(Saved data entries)
<<<<

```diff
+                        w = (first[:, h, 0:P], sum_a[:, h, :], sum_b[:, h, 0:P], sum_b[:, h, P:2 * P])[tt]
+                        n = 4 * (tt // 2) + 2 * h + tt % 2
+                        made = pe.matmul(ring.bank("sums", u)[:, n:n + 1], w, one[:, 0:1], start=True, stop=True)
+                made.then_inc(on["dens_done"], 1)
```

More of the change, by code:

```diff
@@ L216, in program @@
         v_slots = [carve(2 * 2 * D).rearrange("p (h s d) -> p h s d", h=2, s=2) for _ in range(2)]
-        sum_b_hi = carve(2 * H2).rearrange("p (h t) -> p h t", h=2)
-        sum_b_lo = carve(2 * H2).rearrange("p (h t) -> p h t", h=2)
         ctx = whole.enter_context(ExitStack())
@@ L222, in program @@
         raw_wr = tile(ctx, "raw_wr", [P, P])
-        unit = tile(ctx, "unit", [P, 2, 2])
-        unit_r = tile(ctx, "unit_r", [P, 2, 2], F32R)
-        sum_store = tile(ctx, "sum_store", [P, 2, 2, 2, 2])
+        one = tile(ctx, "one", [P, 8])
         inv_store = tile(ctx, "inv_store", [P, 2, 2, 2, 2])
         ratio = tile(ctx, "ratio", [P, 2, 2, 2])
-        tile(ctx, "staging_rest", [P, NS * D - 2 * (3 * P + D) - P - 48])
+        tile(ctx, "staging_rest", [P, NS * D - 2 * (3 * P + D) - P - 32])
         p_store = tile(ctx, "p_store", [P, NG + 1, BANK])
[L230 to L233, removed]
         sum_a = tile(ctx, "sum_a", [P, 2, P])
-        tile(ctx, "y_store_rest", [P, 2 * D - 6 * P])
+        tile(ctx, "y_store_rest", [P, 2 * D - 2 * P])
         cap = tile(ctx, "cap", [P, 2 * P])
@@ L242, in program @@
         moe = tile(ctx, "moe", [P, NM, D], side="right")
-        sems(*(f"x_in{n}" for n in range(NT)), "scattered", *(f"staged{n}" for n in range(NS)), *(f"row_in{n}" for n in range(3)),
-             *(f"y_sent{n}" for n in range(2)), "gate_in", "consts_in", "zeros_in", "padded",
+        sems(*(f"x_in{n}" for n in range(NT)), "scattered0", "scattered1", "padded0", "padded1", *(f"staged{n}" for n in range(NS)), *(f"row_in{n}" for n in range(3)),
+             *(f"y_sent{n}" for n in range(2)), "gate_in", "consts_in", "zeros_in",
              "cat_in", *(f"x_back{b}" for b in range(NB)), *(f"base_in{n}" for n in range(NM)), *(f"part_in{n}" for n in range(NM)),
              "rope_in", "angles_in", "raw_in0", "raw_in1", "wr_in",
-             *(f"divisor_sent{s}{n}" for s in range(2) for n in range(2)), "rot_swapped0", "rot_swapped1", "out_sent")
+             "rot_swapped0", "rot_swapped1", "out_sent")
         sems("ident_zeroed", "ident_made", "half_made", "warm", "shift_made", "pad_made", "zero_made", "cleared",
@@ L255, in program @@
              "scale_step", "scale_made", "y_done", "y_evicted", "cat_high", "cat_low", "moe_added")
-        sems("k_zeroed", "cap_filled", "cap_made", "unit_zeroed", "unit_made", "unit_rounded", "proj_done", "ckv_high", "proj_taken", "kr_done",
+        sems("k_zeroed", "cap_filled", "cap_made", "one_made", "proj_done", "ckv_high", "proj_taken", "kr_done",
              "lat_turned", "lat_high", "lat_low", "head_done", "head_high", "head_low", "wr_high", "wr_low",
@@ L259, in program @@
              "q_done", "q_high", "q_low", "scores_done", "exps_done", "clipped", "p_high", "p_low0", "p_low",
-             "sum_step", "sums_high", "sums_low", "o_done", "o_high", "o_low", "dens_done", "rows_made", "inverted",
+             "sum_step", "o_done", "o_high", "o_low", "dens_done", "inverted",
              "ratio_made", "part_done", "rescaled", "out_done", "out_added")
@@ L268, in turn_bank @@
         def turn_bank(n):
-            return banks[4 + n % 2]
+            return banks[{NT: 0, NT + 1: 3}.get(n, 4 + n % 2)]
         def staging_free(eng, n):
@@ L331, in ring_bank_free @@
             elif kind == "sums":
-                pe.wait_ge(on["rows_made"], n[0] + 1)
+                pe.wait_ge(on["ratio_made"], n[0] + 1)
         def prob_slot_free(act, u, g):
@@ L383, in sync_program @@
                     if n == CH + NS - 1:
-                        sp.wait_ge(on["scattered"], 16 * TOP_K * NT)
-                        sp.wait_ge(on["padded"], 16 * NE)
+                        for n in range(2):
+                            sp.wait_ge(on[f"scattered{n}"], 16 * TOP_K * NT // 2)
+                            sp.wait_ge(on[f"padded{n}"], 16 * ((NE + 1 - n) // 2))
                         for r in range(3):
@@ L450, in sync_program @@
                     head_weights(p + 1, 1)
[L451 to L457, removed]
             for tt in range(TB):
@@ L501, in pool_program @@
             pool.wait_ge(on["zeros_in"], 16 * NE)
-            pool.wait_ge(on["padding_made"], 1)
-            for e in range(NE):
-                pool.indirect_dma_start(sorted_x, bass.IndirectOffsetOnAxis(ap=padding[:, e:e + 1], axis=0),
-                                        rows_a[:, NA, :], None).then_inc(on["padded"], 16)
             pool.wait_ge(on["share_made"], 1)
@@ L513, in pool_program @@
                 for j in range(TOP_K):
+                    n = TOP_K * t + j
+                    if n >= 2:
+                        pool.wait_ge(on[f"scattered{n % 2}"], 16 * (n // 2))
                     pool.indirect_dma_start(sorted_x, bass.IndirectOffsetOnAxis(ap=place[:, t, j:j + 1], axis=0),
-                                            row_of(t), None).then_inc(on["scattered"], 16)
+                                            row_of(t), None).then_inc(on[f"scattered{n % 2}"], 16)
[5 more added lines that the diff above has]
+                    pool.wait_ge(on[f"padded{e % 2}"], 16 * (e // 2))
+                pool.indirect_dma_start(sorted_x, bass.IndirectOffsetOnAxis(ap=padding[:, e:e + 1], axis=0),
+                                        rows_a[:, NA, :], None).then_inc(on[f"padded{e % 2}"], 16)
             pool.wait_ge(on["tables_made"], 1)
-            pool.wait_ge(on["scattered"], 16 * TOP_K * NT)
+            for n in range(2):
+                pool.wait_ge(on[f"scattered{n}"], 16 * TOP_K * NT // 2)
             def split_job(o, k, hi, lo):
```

>>>>
<<<<

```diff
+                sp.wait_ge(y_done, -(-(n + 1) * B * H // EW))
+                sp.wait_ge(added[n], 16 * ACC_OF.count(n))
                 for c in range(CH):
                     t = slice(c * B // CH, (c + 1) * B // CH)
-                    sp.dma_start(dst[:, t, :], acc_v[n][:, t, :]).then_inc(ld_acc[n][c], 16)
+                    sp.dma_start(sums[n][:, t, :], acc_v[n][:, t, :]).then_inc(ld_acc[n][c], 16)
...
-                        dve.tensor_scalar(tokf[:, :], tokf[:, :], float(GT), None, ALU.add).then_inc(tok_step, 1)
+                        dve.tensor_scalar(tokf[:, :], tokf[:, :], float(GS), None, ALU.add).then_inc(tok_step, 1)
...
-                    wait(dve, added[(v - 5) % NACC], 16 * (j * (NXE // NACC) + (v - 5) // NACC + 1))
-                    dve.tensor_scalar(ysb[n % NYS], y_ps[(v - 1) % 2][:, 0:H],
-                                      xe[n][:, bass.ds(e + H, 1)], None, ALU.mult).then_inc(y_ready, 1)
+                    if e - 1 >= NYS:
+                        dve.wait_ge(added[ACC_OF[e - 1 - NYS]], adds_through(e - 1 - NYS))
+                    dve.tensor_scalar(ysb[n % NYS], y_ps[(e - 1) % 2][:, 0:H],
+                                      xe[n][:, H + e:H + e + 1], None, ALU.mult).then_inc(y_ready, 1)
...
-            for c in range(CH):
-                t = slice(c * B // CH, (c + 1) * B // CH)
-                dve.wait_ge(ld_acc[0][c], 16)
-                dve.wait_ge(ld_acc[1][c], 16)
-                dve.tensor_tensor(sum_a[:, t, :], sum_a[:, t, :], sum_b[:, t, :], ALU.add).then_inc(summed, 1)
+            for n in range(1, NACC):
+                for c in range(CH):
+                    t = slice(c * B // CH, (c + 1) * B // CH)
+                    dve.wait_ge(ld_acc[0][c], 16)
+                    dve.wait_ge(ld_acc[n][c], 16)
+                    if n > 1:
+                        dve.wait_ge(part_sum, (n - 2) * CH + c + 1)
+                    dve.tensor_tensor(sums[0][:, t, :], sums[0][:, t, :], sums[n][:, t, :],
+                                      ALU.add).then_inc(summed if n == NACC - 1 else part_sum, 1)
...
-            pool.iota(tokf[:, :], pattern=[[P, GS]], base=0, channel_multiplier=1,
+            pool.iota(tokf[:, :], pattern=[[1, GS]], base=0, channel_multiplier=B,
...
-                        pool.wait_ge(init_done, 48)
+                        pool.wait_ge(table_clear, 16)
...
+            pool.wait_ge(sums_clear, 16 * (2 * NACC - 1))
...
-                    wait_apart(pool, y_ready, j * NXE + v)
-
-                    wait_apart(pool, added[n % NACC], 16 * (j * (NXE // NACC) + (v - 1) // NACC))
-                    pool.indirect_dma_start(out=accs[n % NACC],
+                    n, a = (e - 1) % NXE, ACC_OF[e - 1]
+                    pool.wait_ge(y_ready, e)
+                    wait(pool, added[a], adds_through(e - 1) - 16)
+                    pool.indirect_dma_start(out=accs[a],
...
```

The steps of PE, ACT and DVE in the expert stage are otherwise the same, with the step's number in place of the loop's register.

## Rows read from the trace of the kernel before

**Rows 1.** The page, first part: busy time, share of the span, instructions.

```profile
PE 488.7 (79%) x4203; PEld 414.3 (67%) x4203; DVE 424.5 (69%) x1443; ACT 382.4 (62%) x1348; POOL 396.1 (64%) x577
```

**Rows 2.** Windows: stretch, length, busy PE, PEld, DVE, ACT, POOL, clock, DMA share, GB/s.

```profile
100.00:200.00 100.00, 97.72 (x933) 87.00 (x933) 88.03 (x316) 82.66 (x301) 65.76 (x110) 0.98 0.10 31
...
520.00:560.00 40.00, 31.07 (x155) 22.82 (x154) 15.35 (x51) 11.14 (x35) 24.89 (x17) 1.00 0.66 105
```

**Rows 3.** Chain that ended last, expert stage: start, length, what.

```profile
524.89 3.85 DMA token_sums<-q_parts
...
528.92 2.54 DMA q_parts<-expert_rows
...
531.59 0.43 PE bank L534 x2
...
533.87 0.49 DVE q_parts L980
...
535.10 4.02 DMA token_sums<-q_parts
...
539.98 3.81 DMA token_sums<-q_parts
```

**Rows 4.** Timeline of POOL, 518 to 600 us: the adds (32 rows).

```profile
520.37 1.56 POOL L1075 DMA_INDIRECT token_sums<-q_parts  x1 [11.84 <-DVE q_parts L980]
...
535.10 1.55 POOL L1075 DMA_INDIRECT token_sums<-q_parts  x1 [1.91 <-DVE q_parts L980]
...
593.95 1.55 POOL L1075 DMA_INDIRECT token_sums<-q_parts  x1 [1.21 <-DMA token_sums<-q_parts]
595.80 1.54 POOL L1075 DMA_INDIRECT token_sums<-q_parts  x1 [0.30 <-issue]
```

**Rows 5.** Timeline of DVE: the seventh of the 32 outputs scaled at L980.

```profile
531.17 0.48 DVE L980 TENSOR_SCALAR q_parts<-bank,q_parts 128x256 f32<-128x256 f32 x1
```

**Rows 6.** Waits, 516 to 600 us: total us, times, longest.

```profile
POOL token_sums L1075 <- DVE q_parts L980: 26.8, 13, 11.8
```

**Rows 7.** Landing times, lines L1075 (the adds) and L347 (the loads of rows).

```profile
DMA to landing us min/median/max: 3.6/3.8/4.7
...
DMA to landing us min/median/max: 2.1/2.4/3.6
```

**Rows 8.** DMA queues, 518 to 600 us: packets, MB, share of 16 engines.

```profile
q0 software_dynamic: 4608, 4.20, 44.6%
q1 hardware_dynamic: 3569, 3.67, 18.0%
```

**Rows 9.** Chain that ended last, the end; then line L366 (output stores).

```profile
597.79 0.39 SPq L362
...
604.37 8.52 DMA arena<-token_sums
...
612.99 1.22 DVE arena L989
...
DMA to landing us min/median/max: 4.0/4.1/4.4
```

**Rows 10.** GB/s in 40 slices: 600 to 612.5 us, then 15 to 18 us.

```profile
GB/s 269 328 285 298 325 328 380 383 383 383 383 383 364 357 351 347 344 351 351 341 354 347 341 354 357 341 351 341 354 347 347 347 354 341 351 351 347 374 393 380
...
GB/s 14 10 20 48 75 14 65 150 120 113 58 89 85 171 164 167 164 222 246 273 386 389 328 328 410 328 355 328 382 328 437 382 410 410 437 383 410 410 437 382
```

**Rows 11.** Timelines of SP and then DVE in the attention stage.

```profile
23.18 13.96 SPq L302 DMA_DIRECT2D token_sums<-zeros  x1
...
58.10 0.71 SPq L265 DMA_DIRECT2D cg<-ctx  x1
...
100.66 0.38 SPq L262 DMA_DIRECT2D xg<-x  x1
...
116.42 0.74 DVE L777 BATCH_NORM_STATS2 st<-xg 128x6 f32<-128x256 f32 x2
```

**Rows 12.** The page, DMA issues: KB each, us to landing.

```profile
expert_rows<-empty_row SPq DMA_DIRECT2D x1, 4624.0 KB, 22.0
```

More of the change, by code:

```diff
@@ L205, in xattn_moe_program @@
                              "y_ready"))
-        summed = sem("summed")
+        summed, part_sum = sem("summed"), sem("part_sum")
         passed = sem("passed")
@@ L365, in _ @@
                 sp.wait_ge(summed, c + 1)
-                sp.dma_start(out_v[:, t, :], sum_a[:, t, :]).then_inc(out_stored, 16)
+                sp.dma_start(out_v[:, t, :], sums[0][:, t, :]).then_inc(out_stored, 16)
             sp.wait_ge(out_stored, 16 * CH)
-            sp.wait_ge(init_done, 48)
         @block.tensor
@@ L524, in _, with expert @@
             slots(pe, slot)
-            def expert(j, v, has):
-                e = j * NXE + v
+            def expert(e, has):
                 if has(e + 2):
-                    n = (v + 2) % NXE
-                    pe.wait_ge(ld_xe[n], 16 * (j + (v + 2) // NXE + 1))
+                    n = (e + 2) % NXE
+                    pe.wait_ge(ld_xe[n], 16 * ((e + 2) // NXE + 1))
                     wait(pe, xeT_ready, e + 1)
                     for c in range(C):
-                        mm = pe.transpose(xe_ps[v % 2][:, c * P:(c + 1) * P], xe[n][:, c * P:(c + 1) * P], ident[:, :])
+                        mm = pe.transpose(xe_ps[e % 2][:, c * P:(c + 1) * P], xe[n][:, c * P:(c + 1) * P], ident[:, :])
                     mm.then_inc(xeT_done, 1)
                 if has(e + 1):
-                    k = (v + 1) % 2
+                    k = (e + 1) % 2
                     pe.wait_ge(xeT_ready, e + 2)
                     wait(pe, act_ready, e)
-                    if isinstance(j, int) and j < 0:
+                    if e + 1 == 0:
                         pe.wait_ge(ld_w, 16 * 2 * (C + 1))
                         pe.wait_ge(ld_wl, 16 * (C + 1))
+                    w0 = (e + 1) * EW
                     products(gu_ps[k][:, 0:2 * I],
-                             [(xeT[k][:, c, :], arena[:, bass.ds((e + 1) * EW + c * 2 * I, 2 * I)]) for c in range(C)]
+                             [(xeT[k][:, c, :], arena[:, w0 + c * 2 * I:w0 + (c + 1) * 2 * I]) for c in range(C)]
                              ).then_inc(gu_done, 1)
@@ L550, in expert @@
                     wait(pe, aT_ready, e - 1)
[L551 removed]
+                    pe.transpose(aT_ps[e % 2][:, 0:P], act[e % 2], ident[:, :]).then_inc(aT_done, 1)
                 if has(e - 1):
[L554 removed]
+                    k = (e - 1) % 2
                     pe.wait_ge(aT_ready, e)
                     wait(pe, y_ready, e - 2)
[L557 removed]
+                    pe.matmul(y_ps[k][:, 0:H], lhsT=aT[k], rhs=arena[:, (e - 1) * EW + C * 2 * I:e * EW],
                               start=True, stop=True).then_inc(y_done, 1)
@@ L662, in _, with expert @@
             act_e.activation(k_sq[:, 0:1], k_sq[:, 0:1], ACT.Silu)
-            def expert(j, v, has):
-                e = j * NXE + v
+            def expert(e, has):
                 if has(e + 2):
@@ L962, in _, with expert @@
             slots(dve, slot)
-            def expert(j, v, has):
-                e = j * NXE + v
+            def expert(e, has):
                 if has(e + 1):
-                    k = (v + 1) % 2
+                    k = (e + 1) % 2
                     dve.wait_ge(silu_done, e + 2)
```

>>>>

[Requirement] For each line in the data above that contains the string "IndirectOffsetOnAxis", extract the line.

[Solution for this exercise]
-                pool.indirect_dma_start(sorted_x, bass.IndirectOffsetOnAxis(ap=padding[:, e:e + 1], axis=0),
                     pool.indirect_dma_start(sorted_x, bass.IndirectOffsetOnAxis(ap=place[:, t, j:j + 1], axis=0),
+                pool.indirect_dma_start(sorted_x, bass.IndirectOffsetOnAxis(ap=padding[:, e:e + 1], axis=0),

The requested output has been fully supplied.